Welcome to TechFirst with John Koetsier. So, as we know, Amazon has been talking about drone delivery for years, right? And this summer in the Netherlands, I believe, Domino’s delivered a pizza to a customer on the beach via drone.
But most of what’s happened so far has been kind of a gimmick or a stunt. You haven’t really been able to do this at scale and not necessarily in a fully operational, consistent, everyday type of scenario. If you don’t have the ability to charge your drones wherever they go, that’s a problem. But the last-mile solution might now be here.
To get the scoop, we’re chatting with Leonid Plekhanov from the Global Energy Transmission company. Welcome!
Leonid Plekhanov: Yeah. Thank you, John. Thank you. Hello everybody.
John Koetsier: Hey, pleasure to have you. So you’ve just unveiled wireless charging for drones. Talk about it. How’s that work?
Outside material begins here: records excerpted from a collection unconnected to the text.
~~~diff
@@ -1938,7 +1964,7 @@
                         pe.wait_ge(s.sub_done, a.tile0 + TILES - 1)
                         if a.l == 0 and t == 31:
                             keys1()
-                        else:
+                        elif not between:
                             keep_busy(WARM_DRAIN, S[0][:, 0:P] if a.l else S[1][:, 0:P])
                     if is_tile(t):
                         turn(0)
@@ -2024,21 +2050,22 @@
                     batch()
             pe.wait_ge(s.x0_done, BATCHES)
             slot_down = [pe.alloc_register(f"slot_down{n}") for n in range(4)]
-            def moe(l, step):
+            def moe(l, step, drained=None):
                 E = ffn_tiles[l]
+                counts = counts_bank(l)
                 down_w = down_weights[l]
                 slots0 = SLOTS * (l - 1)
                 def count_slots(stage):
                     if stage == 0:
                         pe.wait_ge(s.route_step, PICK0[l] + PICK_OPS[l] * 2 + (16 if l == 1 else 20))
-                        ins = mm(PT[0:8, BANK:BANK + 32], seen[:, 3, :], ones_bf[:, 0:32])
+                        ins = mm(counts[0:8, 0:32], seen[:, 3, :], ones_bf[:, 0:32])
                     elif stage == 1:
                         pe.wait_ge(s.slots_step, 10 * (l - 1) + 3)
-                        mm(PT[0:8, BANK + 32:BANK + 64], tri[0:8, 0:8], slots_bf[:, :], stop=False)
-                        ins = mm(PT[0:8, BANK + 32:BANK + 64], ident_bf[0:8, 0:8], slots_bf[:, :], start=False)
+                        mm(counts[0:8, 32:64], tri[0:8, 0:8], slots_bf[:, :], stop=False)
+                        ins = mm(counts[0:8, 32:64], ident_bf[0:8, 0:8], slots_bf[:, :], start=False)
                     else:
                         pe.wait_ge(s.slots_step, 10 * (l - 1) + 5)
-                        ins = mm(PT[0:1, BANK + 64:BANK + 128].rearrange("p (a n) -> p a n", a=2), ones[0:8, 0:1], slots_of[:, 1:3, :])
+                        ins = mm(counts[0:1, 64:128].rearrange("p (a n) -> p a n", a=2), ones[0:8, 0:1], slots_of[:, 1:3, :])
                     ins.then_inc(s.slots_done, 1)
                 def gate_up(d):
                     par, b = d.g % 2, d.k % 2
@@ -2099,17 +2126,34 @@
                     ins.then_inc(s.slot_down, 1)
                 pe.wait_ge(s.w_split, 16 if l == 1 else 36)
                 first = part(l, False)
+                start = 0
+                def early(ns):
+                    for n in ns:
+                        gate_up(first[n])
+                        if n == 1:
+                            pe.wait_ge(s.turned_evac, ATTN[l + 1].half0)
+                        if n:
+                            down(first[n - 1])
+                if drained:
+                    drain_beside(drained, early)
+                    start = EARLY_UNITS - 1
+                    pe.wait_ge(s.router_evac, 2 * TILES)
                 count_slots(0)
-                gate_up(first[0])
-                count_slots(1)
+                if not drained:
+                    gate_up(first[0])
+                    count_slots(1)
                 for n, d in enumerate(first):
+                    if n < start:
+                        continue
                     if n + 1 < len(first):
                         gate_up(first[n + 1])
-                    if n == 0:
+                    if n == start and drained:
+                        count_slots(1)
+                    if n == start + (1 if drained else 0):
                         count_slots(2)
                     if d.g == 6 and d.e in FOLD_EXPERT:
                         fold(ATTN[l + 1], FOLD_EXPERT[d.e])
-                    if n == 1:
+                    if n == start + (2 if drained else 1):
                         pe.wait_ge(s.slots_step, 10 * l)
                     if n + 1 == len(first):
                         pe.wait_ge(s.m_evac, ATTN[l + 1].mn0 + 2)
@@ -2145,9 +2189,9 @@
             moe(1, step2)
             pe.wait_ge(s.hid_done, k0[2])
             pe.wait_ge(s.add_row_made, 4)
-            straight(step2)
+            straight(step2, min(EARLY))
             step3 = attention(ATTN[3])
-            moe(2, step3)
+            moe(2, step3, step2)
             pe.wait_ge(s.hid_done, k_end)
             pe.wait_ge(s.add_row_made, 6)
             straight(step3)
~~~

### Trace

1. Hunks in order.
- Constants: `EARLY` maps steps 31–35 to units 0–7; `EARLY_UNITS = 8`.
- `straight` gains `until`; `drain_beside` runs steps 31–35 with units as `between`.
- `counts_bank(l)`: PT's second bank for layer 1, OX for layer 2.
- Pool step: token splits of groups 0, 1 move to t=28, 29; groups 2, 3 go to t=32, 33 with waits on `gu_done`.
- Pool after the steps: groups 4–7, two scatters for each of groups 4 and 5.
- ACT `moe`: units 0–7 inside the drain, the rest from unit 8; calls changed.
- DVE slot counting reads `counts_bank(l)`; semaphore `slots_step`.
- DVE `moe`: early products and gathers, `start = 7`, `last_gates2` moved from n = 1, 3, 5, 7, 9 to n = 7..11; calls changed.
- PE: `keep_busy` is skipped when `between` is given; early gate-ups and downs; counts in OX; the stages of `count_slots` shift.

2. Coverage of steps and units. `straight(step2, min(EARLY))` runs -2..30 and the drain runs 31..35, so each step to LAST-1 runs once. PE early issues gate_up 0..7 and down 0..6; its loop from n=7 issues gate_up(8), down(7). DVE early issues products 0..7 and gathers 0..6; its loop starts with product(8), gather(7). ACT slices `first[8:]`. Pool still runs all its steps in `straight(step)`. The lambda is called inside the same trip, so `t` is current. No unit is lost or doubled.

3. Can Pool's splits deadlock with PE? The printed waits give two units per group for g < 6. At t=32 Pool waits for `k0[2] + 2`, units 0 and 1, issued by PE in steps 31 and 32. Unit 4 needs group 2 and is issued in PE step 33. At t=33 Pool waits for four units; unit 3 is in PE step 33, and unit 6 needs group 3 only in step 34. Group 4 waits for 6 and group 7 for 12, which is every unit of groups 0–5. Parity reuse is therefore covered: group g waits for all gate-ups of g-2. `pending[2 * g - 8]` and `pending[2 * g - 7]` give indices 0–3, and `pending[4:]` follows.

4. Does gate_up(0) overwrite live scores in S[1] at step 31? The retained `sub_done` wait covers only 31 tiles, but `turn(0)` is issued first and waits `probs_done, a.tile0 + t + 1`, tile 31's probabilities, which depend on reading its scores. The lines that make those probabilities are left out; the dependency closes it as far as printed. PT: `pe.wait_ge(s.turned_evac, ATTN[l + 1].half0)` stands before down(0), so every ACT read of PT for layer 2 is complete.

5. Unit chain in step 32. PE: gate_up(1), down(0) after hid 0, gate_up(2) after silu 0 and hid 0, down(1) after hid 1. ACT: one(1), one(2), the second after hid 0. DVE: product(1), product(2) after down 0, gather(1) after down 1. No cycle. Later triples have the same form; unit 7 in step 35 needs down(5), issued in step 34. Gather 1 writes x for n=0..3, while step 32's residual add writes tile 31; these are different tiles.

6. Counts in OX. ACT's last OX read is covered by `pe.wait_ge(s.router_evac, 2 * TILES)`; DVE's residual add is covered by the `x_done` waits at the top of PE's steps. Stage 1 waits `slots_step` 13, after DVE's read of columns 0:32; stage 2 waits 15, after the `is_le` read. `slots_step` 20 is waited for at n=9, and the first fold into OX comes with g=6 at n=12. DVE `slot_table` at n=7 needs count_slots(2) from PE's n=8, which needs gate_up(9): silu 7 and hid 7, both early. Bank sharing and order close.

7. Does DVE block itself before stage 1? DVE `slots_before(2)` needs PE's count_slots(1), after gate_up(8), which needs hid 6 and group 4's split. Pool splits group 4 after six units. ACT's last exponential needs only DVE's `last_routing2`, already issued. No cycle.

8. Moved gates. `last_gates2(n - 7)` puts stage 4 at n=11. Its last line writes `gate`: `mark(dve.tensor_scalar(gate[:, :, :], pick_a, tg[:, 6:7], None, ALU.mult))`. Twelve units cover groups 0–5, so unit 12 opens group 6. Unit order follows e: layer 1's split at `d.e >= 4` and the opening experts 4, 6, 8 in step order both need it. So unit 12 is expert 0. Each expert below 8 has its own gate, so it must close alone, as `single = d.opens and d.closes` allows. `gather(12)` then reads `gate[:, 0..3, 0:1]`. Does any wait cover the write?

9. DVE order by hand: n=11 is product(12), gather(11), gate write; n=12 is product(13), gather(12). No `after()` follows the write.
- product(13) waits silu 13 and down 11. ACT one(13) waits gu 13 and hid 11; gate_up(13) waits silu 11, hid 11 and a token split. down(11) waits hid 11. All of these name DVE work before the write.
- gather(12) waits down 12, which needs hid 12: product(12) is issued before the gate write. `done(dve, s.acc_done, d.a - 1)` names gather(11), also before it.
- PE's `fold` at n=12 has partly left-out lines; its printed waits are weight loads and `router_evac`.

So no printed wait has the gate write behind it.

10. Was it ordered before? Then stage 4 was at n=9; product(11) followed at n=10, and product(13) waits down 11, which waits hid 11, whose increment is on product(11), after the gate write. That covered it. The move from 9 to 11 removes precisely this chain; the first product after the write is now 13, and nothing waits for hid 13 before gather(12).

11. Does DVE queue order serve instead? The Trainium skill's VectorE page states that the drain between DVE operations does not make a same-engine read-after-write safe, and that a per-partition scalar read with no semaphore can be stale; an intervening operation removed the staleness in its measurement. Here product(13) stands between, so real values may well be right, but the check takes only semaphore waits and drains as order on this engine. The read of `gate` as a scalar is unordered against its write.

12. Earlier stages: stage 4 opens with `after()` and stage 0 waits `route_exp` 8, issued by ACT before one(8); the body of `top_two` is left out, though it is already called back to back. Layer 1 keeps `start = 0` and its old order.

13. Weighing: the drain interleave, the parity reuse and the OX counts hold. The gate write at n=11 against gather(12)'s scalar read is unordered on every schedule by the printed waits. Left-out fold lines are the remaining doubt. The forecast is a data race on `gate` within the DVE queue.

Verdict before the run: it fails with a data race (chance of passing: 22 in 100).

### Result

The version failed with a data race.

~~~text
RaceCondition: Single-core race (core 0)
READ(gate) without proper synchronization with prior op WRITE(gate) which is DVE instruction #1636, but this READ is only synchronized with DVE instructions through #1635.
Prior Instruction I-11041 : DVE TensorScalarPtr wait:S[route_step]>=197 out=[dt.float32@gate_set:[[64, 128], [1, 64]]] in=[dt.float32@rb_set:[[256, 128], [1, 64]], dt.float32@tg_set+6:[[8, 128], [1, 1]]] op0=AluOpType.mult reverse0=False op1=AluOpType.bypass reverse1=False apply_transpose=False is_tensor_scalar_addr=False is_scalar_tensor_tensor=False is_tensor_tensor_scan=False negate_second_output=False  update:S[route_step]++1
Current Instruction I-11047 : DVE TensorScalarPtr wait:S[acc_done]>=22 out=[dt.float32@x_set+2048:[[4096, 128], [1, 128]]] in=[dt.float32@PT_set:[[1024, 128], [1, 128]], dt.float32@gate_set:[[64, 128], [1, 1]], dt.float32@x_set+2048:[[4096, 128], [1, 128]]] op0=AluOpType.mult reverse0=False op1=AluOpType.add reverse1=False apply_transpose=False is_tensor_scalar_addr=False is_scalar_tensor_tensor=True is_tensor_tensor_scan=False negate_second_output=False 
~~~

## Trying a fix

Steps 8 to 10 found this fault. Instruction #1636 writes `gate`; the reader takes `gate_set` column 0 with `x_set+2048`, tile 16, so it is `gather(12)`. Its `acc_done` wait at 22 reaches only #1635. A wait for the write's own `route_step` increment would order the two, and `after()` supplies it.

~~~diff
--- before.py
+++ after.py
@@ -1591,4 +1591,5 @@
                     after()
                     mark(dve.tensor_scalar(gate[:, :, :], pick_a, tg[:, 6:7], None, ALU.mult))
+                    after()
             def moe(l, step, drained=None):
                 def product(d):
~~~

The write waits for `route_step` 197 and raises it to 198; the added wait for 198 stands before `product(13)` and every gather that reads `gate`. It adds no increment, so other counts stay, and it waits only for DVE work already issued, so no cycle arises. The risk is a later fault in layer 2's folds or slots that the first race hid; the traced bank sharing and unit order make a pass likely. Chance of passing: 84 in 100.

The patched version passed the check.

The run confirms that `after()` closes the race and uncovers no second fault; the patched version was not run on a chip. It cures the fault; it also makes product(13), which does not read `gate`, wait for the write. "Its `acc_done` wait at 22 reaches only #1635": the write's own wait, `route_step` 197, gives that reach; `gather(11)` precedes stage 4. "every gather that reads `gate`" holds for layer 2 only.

Leonid Plekhanov: Yeah, I mean, it really works maybe similar to what you already have, like in the cell phone charging or maybe automotive industry. But here we just bring it really to a new level because you need high distance, you need high power and you need a very lightweight receiving system, which is crucial for this kind of application.
John Koetsier: Right.
Leonid Plekhanov: So what we really build is what we — sometimes I say this is a sort of the gas station for drones, you know.
Like with a regular car when you need more gas, you just go to the closest charging station, you know, spend [a] few minutes there to fill in your tank and then just you continue your mission. Now, we said, okay, why wouldn’t we build something similar for drones?
Because everybody knows the drone, you know, like on average, right, like 15-20 minutes and then you have to land and plug in the, you know, swap the battery, plug into anywhere, whatever. And we said, okay, why we just cannot develop something to charge quickly in the mid flight? And that was the core idea behind it.
John Koetsier: So talk about the technology that you’re using. Is it similar to wirelessly charging your phone? Just inductive technology?
Leonid Plekhanov: Yes and no. I mean, it’s actually resonant coupling, resonant magnetic coupling, so it may be similar to some cell charging technologies, yes. But the difference is really in as we say, the devil is in details.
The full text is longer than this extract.